In cartoon land this is where a saw comes up through the floor and teeths a neat hole round Bugs Bunny’s chair. What does she mean ‘I made a mistake’?

‘If you mean about us Gail, I couldn’t …’

She interrupted me. ‘I mean about you and Louise.’

She could hardly get the words out. She had her mouth propped on her fists and her elbows propped on the table. She kept trying to reach for my hand and falling sideways into the ice-bucket.

‘You shouldn’t have run out on her.’

Run out on her? That doesn’t sound like the heroics I’d had in mind. Hadn’t I sacrificed myself for her? Offered my life for her life?

‘She wasn’t a child.’

Yes she was. My child. My baby. The tender thing I wanted to protect.

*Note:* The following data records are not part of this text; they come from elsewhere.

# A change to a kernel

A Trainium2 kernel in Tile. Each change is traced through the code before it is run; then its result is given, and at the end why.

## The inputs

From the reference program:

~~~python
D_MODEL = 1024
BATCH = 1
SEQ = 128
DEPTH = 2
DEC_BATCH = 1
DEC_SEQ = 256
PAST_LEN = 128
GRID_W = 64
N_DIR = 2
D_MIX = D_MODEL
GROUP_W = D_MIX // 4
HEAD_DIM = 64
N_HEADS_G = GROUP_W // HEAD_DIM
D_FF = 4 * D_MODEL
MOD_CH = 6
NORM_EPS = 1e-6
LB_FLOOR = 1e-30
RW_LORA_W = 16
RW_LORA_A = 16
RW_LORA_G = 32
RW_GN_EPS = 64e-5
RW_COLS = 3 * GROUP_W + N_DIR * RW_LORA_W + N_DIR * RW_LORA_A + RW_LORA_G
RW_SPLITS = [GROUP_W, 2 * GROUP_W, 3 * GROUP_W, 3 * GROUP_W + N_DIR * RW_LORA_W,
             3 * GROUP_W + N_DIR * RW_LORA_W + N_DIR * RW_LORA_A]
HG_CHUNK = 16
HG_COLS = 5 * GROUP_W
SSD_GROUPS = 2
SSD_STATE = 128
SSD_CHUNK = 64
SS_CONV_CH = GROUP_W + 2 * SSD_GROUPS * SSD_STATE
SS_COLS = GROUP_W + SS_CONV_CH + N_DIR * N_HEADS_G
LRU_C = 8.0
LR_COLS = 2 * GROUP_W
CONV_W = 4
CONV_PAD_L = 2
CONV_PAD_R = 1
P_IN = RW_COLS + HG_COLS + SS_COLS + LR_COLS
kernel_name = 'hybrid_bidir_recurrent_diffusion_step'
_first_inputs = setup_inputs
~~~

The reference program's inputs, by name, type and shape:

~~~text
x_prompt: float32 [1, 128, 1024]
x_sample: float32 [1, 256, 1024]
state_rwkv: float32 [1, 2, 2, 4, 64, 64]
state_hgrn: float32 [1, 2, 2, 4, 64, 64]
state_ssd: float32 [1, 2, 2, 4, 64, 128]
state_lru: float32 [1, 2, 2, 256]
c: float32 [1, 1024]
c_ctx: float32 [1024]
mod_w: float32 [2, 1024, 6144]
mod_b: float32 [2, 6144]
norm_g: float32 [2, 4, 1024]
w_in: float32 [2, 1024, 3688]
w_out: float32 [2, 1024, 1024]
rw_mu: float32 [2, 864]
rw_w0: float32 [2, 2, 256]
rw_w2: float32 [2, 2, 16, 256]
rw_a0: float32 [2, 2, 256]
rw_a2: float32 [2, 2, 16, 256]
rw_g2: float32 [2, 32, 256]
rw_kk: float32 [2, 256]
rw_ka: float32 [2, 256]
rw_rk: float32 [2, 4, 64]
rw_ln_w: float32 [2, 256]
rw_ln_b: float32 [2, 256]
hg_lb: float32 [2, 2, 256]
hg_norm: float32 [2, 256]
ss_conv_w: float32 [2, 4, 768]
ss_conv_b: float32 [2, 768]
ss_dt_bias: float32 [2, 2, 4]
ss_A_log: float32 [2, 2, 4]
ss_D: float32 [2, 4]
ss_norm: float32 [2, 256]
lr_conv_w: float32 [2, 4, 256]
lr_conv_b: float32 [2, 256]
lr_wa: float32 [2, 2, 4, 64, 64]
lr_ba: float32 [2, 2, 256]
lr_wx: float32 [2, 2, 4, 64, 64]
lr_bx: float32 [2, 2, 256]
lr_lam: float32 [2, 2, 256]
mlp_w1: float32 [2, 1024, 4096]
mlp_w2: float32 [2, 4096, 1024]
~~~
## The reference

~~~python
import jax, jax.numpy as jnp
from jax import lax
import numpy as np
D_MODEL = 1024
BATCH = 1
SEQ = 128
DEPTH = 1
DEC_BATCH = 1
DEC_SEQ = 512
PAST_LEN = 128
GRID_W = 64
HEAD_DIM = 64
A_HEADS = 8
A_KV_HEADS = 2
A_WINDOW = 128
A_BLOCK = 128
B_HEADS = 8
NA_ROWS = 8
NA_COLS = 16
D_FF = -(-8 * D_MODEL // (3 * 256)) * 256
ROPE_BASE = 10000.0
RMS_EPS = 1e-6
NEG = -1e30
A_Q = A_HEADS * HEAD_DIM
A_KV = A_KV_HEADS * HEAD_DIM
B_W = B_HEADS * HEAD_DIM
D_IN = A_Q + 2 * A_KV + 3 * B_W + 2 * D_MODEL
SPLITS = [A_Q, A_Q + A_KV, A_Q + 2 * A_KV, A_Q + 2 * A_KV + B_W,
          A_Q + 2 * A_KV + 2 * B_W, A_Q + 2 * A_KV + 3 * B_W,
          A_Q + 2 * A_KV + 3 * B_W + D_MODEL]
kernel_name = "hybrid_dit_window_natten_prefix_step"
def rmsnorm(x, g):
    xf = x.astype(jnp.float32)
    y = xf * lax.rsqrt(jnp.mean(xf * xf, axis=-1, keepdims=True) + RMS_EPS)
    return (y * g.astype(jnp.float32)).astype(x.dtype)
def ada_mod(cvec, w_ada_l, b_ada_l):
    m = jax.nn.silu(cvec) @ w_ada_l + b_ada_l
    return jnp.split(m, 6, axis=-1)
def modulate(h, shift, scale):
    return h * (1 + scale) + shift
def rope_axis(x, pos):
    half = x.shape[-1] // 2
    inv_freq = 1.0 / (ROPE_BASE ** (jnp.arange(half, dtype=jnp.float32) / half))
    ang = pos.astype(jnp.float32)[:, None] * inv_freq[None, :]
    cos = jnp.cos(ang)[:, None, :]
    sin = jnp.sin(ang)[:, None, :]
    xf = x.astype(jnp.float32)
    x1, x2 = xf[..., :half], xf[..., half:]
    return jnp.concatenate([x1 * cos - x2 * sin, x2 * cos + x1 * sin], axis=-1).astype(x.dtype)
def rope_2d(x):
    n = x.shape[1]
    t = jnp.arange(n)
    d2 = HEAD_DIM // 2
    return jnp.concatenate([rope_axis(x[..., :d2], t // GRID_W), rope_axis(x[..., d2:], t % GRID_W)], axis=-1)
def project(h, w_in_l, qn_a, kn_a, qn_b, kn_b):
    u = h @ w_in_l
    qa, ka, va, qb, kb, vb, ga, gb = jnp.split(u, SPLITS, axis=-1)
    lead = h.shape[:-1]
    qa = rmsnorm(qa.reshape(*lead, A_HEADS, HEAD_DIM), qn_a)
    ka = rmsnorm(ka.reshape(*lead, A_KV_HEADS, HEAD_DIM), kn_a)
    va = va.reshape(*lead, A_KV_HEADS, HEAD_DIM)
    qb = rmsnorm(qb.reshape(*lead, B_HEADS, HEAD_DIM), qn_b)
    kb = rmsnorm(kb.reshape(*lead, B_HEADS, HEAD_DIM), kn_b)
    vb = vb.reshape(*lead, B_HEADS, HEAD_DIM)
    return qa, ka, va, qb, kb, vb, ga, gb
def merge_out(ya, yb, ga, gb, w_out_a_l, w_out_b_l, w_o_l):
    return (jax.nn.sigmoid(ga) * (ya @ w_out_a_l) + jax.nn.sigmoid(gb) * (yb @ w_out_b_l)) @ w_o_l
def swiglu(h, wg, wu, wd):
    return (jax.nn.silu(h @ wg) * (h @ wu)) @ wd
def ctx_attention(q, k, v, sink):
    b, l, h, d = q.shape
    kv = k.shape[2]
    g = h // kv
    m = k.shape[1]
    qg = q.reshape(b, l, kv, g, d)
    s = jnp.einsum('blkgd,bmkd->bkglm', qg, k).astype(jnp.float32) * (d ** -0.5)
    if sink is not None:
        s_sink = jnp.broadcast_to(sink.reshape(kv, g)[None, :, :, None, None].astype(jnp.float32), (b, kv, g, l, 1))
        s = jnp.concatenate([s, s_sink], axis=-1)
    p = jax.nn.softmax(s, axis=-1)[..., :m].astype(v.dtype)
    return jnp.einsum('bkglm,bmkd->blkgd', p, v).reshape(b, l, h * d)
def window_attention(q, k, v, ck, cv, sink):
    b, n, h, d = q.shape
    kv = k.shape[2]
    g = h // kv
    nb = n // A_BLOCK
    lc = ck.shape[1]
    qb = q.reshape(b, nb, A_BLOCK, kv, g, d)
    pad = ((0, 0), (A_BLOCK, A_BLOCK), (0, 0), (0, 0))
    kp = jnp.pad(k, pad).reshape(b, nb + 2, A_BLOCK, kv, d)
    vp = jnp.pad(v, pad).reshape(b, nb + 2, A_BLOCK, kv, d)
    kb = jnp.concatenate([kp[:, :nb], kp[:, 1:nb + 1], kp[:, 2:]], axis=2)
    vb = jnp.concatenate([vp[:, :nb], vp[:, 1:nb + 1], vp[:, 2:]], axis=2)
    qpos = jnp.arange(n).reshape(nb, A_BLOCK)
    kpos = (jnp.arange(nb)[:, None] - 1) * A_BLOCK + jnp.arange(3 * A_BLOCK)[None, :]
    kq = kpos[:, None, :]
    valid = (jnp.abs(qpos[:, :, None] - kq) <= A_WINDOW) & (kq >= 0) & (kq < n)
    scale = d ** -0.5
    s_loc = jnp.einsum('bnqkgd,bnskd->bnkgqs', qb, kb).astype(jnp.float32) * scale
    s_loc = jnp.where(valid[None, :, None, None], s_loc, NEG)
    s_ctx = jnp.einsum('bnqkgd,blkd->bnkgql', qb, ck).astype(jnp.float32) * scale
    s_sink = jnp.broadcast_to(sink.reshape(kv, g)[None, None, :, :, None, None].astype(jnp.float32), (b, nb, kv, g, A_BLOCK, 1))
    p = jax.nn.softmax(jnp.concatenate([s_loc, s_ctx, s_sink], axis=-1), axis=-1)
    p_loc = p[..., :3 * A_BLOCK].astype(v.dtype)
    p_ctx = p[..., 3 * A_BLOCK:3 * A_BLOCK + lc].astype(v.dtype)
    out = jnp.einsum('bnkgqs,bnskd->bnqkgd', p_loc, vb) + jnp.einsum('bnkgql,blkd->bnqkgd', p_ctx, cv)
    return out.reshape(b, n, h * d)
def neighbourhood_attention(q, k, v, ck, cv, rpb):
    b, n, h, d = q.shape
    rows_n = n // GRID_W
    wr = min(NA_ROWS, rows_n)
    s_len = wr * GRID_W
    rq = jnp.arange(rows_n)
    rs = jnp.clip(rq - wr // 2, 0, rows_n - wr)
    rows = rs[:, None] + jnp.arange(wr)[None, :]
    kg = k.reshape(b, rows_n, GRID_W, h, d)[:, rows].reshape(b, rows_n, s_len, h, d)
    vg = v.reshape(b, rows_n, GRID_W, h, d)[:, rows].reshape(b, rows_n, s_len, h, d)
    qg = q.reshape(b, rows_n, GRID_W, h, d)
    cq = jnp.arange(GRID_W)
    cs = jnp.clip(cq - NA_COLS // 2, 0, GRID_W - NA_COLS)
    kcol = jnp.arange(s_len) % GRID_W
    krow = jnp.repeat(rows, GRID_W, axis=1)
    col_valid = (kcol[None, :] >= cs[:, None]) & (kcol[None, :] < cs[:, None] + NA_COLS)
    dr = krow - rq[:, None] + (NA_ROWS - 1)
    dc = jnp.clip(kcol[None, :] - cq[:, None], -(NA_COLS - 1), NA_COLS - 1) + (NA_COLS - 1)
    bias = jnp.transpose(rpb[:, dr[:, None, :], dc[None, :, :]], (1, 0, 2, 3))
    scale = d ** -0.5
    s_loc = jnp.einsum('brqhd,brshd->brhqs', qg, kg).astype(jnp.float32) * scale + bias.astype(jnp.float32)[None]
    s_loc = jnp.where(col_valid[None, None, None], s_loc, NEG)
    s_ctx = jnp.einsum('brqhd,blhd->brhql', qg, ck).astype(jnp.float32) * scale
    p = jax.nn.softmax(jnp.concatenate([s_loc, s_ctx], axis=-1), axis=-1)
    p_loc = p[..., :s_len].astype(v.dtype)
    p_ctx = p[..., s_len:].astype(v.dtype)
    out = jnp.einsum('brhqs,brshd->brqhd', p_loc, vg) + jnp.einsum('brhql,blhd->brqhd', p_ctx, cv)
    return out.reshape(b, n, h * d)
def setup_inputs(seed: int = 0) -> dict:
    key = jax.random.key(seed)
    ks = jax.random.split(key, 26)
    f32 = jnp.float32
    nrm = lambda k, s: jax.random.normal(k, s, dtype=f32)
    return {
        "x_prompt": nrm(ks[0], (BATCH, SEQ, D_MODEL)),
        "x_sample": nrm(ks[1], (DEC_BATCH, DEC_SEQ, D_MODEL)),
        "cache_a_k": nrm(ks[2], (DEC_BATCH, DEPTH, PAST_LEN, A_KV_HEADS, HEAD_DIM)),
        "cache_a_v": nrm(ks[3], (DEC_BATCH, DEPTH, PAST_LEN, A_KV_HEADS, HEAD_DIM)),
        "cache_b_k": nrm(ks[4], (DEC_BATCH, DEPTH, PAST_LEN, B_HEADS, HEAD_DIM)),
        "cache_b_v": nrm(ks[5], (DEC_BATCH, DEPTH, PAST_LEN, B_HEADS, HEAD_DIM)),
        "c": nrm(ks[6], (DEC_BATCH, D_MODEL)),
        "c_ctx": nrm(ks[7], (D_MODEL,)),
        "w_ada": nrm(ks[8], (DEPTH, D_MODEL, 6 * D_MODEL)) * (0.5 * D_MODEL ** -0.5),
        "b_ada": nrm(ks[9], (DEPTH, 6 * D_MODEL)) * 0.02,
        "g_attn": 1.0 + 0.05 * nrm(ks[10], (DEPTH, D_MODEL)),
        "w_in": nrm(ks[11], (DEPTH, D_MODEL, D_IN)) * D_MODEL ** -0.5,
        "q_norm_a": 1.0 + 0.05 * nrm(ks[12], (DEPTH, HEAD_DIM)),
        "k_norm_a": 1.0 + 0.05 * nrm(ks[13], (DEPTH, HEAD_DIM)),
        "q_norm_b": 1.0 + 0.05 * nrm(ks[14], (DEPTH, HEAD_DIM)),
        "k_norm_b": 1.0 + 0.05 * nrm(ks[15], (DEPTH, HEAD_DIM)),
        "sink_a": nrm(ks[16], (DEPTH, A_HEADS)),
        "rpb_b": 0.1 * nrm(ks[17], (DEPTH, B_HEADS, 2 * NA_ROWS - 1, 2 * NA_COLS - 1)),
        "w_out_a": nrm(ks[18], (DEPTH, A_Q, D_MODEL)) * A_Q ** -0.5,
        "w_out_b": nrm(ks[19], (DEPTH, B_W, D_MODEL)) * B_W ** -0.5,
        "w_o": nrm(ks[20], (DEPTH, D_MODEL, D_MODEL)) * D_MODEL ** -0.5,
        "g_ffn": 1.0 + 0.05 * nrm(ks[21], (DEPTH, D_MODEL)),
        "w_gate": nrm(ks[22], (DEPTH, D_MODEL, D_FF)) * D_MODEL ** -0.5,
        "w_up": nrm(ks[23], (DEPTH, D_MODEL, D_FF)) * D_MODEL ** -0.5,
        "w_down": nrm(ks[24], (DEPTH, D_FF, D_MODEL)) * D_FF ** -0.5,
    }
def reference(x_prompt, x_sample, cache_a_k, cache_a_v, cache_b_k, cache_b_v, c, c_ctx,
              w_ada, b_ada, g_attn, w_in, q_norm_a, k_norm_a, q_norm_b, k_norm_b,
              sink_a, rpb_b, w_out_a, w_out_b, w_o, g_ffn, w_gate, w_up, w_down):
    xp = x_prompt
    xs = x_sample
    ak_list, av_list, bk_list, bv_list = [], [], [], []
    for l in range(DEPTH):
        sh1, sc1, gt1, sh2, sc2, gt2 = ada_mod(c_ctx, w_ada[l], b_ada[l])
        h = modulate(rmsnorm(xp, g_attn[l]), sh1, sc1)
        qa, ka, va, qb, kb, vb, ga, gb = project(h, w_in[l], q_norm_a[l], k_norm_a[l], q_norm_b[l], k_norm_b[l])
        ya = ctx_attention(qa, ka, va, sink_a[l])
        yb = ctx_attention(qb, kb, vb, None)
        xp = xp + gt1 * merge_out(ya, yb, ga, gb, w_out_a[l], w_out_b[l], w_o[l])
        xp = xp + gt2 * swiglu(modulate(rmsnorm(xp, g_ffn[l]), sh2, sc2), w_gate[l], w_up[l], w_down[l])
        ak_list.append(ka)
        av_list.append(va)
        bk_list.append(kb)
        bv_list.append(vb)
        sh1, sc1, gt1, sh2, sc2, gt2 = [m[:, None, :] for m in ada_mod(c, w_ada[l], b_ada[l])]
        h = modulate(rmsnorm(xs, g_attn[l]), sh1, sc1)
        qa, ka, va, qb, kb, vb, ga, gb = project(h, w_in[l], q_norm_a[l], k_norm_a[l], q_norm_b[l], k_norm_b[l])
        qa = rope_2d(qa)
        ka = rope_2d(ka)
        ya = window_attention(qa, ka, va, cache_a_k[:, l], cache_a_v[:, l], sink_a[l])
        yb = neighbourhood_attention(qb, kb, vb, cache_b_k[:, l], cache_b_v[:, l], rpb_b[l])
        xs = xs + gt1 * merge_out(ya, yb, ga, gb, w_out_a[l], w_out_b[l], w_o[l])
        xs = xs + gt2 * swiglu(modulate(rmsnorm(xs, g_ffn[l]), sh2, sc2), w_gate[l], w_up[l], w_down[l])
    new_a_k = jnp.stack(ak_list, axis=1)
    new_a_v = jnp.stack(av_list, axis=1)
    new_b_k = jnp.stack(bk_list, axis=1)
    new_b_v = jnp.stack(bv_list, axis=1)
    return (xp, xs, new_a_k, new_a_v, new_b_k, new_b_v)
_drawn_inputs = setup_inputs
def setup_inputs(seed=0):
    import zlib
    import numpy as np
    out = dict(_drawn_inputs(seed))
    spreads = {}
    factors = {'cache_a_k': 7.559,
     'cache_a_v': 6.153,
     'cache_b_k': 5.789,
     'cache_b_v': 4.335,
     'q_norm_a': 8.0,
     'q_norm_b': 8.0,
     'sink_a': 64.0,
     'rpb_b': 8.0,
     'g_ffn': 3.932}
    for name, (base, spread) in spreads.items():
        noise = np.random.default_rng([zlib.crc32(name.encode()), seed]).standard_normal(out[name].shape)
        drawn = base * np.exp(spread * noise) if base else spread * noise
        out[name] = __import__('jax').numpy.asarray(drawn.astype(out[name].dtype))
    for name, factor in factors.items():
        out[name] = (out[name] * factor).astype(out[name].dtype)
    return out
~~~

‘You didn’t give her a chance to say what she wanted. You left.’

I had to leave. She would have died for my sake. Wasn’t it better for me to live a half life for her sake?

‘What’s the matter?’ slurred Gail. ‘Cat got your tongue?’

Not the cat, the worm of doubt. Who do I think I am? Sir Launcelot? Louise is a Pre-Raphaelite beauty but that doesn’t make me a mediaeval knight. Nevertheless I desperately wanted to be right.

We staggered out of Magic Pete’s towards Gail’s car. I wasn’t drunk but supporting Gail was a staggering sort of business. She was like a left-over jelly at a children’s party. She decided she was coming home with me even if I had to sleep in the armchair. Mile by mile she reviewed my mistakes. I began to wish that I’d done as I first intended and kept back some of my story. There was no stopping her now. She was a three-ton truck on a slope.

‘Honey, if there’s one thing I can’t stand it’s a hero without a cause. People like that just make trouble so that they can solve it.’

‘Is that what you think of me?’

‘I think you’re a crazy fool. Maybe you didn’t love her.’

This caused me to swing the wheel so violently that Gail’s gift-box collection of Tammy Wynette tapes skidded over the back and decapitated her nodding dog. Gail was sick down her blouse.

‘The trouble with you,’ she said wiping herself, ‘is that you want to live in a novel.’

‘Rubbish. I never read novels. Except Russian ones.’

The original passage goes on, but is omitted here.